Question: Find Nth fibonacci number in O(logN) time complexity.

Answer: We all know the Fibonacci recurrence as F(n+1) = F(n) + F(n-1) but we can represent this in the form a matrix as shown below:

Look at the matrix A = [ [ 1 1 ] [ 1 0 ] ] . Multiplying A with [ F(n) F(n-1) ] gives us [ F(n+1) F(n) ] , so we say that

A* [ F(n) F(n-1) ] = [ F(n+1) F(n) ]

start with [ F(1) F(0) ] , multiplying it with A gives us [ F(2) F(1) ]; again multiplying [ F(2) F(1) ] with A gives us [ F(3) F(2) ] and so on...

A* [ F(1) F(0) ] = [ F(2) F(1) ]
A* [ F(2) F(1) ] = [ F(3) F(2) ] = A^2 * [ F(1) F(0) ]
A* [ F(3) F(2) ] = [ F(4) F(3) ] = A^3 * [ F(1) F(0) ]
..
..
..
..
A* [ F(n) F(n-1) ] = [ F(n+1) F(n) ] = A^n * [ F(1) F(0) ]

So all that is left is finding the nth power of the matrix A. Well, this can be computed in O(log n) time, by recursive doubling.
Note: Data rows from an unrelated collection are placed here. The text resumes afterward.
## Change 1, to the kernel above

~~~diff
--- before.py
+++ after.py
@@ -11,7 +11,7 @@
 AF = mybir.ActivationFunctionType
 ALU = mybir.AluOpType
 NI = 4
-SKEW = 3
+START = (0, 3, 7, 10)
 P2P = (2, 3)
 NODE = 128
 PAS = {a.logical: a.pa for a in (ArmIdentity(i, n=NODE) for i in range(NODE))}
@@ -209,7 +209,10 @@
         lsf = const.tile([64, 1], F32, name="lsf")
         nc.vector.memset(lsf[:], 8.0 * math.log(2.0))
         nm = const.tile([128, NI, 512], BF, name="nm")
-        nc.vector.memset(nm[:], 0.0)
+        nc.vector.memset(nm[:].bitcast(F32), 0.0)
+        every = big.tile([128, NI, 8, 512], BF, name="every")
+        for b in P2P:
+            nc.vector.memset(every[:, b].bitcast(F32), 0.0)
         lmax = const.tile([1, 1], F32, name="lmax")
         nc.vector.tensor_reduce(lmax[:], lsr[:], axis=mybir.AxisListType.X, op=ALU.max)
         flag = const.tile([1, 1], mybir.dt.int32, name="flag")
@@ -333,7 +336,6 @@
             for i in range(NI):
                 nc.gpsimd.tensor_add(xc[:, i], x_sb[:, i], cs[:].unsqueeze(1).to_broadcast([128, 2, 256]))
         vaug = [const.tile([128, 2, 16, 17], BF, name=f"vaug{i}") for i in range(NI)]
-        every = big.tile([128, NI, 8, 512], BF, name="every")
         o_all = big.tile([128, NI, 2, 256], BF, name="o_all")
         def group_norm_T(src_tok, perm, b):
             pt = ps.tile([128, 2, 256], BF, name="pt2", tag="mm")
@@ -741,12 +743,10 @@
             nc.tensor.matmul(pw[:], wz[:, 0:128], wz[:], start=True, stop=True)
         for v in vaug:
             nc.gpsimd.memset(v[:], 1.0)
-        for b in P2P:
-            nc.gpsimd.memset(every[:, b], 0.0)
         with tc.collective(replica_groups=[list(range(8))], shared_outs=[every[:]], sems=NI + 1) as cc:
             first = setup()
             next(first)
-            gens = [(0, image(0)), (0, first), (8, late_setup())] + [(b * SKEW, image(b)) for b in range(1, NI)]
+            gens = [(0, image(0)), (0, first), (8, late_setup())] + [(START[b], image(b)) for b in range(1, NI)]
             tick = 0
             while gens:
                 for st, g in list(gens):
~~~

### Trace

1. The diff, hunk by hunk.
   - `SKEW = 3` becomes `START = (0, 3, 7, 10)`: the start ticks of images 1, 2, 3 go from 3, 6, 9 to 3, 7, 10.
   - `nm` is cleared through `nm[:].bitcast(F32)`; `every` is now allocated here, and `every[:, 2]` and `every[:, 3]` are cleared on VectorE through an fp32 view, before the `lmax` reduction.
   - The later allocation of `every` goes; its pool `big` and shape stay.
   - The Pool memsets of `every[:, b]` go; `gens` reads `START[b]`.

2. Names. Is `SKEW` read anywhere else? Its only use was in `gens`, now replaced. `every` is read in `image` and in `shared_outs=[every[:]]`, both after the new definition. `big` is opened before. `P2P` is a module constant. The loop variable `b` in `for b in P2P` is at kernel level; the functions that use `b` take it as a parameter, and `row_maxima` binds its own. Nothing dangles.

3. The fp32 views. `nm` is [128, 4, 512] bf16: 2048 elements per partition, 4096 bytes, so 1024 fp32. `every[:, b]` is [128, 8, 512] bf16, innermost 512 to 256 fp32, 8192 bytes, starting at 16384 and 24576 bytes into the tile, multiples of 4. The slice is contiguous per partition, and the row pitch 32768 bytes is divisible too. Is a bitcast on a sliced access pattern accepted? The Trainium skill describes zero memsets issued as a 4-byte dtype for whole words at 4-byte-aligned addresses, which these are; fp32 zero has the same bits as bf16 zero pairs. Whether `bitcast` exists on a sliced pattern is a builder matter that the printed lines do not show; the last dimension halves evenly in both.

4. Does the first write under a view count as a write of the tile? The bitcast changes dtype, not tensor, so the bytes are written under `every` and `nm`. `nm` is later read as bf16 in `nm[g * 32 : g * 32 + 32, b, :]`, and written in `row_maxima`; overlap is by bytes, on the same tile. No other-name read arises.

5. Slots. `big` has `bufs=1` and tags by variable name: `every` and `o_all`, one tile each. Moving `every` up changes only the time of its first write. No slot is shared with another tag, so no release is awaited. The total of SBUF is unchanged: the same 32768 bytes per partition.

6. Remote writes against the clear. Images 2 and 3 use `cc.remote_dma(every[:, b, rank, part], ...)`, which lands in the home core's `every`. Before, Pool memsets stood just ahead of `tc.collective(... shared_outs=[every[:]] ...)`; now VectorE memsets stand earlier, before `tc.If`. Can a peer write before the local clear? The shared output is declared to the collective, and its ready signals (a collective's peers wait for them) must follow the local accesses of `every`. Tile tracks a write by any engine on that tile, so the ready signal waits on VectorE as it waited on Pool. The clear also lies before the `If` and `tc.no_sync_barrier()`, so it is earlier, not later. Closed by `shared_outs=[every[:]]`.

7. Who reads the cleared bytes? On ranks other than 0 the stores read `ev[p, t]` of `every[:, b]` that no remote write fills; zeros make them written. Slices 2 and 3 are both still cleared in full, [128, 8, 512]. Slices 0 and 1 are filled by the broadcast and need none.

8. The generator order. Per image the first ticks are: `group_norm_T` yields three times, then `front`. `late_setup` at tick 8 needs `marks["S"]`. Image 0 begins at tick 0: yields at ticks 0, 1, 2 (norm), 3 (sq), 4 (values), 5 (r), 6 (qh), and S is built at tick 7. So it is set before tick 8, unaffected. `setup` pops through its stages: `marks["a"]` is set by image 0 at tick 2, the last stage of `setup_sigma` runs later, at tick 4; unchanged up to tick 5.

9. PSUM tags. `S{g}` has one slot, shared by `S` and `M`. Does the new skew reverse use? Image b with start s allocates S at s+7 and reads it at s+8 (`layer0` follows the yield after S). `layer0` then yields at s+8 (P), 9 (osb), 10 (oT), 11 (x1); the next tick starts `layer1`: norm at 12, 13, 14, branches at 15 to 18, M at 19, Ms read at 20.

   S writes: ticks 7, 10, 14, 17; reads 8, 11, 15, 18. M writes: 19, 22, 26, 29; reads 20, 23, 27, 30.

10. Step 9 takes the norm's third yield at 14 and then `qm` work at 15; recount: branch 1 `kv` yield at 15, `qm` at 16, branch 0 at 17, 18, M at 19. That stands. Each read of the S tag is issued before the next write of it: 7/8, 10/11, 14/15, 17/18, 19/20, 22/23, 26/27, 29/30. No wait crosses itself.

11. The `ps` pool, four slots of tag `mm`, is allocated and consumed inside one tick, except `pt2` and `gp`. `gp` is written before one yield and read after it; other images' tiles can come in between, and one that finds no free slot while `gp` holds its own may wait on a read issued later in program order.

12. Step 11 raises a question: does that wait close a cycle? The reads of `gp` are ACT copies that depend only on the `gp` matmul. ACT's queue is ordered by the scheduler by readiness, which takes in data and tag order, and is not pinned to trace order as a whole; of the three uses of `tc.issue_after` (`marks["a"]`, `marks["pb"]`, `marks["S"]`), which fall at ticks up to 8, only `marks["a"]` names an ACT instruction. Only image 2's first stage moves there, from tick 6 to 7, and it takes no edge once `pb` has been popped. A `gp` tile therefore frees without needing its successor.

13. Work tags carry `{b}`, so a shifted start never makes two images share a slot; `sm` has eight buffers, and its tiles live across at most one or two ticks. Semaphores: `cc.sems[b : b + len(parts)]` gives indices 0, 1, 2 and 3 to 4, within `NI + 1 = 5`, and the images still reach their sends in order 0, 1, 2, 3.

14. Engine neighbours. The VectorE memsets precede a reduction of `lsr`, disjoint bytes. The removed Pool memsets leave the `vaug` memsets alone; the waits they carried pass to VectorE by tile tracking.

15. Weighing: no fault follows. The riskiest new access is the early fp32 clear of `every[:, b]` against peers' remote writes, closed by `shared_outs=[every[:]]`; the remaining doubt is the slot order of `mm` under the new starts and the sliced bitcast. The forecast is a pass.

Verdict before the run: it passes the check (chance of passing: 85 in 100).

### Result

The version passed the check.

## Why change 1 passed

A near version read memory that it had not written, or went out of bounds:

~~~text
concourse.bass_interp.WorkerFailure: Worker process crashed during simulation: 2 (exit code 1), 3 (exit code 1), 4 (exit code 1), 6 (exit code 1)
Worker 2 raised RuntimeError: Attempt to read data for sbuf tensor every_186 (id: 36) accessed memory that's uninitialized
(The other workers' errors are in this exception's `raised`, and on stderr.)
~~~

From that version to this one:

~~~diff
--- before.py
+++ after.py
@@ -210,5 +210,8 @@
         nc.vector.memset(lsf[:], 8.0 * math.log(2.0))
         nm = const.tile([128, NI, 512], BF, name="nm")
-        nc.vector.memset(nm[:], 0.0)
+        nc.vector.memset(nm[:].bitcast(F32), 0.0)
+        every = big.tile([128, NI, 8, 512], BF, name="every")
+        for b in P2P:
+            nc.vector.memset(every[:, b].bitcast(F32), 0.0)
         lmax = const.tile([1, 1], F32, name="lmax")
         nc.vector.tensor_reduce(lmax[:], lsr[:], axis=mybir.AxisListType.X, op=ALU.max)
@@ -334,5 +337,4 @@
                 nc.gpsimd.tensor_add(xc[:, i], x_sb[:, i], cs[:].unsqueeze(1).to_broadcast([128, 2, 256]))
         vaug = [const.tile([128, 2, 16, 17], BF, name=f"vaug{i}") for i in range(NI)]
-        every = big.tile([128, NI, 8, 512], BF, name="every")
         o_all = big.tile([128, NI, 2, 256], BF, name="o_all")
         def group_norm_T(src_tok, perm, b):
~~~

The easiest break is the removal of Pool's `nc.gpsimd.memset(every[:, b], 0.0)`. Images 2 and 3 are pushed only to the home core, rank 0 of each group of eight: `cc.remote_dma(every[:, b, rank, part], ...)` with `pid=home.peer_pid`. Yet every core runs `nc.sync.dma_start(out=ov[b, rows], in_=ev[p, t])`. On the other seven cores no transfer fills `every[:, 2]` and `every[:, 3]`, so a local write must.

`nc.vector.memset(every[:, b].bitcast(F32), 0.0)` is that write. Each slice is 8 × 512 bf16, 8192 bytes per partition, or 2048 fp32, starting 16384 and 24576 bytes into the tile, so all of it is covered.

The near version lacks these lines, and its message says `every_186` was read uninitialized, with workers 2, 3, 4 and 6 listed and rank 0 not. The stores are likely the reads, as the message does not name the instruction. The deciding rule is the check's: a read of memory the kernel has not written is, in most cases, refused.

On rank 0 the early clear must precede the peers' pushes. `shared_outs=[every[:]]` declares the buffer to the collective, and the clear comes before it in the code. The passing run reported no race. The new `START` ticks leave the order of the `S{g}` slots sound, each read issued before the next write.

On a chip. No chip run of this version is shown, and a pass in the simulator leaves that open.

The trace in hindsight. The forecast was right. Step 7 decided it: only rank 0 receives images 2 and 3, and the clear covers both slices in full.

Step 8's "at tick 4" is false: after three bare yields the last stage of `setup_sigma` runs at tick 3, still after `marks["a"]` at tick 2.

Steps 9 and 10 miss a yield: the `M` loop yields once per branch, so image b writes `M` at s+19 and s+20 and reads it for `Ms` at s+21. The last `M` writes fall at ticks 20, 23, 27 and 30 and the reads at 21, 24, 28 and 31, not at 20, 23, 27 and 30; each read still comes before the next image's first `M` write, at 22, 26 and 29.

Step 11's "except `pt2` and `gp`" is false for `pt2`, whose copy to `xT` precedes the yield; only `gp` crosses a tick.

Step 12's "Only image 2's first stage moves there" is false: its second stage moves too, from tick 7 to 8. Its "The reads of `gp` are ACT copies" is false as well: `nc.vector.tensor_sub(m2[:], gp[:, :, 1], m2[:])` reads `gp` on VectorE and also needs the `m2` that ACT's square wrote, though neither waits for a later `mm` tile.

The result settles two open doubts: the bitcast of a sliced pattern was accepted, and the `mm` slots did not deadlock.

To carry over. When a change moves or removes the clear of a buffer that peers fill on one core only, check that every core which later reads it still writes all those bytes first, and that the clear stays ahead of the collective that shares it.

The idea is, to find A^n , we can do R = A^(n/2) * A^(n/2) and if n is odd, we need do multiply with an A at the end. The following pseudo code shows the same.

Matrix findNthPower( Matrix M , power n )
{
if( n == 1 ) return M;
Matrix R = findNthPower ( M , n/2 );
R = RxR; // matrix multiplication
if( n%2 == 1 ) R = RxM; // matrix multiplication
return R;
}
In this manner, by using the magic of DP, we can get the Nth fibonacci number in O(logN).

PS: This question was asked me in Amazon Interview and I could not replied it that time. I got this answer here and sharing the same.